La chouette frotta son bec contre sa joue pour lui montrer qu'elle aussi était heureuse de retrouver son ami. Harry caressa les plumes de ses ailes avec un sourire émerveillé et des larmes de joie glissant de ses yeux. Il était si heureux de la voir là, bien vivante. Son amie était morte peu de temps avant la grande bataille, elle l'avait protégé en recevant un Avada à sa place alors qu'il était pris en chasse par des mangemorts. Sa perte avait été dure à encaisser et il n'avait jamais pu se résoudre à la remplacer.

- J'ai pensé qu'un visage connu te serait très utile pour t'aider à te sentir mieux dans ce monde que tu connais à peine, intervint Merlin, rappelant sa présence à Harry.

- Vous ne pouviez me faire plus plaisir, comment vous remerciez de tout ce que vous faites pour moi ? s'enquit le jeune homme, transporté de bonheur.

- Te voir heureux, c'est tout ce que je demande. Je vais vous laisser refaire connaissance et, si jamais tu as besoin de moi, tu n'auras qu'à m'appeler via le miroir, j'apparaîtrai aussitôt.

- Je n'y manquerai pas, encore merci de votre aide, le remercia-t-il une dernière fois.

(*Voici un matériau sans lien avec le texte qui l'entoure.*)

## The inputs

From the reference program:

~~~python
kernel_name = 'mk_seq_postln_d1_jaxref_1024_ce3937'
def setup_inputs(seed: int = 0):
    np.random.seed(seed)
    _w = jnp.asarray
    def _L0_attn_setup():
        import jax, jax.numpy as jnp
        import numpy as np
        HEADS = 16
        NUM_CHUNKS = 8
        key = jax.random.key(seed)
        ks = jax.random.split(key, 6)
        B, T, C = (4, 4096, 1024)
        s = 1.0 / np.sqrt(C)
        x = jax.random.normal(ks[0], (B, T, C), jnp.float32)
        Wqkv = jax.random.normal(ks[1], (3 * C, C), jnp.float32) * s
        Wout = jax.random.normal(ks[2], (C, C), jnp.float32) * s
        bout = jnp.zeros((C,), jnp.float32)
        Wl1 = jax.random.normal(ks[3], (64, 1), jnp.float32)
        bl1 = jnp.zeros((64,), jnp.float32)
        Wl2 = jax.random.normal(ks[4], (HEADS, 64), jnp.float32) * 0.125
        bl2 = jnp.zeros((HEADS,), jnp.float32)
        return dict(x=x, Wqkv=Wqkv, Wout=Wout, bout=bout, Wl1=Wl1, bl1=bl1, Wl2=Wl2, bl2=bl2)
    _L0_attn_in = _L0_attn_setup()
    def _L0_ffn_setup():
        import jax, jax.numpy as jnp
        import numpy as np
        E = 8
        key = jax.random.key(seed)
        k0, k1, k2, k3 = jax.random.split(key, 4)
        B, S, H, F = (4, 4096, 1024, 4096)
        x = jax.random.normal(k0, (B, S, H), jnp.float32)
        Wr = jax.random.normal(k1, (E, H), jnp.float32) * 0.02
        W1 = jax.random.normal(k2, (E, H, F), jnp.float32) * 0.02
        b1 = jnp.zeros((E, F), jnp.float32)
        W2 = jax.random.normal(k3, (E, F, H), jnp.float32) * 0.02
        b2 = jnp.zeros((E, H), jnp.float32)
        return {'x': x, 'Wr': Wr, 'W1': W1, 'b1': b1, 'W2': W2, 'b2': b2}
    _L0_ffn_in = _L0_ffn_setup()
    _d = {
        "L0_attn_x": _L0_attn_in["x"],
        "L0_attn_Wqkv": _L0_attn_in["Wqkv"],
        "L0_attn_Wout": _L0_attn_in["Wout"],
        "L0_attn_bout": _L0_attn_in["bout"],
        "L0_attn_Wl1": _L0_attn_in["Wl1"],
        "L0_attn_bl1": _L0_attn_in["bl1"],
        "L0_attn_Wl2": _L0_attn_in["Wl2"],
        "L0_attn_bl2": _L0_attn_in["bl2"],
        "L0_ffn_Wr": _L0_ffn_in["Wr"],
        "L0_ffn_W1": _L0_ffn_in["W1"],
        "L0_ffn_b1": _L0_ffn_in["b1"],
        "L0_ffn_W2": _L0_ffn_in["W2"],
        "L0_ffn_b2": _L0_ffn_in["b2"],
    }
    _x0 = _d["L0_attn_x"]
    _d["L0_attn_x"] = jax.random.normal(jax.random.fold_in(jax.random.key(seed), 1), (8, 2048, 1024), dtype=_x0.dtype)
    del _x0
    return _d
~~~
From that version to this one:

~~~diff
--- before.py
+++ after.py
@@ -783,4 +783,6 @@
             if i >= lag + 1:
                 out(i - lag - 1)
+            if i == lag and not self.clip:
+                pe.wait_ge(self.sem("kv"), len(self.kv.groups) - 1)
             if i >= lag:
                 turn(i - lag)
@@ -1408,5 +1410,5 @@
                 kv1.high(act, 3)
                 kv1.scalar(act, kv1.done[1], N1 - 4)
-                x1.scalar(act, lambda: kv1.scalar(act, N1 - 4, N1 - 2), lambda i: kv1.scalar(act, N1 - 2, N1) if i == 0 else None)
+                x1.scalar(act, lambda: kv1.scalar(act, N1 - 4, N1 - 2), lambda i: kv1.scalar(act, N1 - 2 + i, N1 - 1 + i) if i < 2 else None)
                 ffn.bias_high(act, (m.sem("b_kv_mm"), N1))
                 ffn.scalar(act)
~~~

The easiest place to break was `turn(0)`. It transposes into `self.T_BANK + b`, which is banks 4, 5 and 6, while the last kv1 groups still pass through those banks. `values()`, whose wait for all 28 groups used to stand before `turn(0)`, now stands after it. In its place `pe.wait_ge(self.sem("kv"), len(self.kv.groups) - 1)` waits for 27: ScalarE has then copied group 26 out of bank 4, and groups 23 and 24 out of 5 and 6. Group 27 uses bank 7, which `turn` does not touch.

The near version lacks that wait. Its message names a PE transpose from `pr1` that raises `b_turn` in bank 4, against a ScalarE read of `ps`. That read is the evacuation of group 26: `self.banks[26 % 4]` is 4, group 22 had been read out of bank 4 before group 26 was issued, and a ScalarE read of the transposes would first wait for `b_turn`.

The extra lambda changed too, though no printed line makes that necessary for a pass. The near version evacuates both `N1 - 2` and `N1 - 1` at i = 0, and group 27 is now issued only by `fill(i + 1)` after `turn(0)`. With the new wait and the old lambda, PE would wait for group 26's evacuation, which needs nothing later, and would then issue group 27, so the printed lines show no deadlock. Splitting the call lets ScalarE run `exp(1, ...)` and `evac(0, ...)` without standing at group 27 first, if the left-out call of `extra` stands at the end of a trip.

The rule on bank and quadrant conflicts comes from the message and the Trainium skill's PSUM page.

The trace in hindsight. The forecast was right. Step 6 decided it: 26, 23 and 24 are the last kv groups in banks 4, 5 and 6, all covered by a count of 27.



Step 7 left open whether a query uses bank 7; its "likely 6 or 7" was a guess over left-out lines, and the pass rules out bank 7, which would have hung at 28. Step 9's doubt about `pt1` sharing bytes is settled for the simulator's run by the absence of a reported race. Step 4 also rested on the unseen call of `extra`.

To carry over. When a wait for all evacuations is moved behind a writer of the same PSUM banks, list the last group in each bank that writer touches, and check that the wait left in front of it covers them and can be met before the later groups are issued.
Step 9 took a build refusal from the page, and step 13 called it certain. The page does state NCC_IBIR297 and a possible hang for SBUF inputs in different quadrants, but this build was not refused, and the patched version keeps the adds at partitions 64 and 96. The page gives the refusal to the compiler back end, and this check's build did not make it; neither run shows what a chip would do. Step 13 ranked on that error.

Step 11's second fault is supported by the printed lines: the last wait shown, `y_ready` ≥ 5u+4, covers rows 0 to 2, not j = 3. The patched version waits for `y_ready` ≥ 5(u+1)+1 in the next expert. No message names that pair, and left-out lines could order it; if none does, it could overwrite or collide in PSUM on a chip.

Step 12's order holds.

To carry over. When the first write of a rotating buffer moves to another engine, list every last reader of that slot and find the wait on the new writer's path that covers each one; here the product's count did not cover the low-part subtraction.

- De rien, au revoir, Harry, le salua-t-il avant de disparaître, laissant les deux amis à leurs retrouvailles.

Harry adressa un dernier sourire reconnaissant au miroir et quitta la pièce, emmenant Hedwige avec lui et se jurant que plus rien ne les séparerait jamais.

A suivre...


Voilà, j'espère que l'attente en valait la peine. Je remercie tous ceux qui ne se sont pas découragés de me voir publier de nouveau et qui m'ont apporté leur soutien.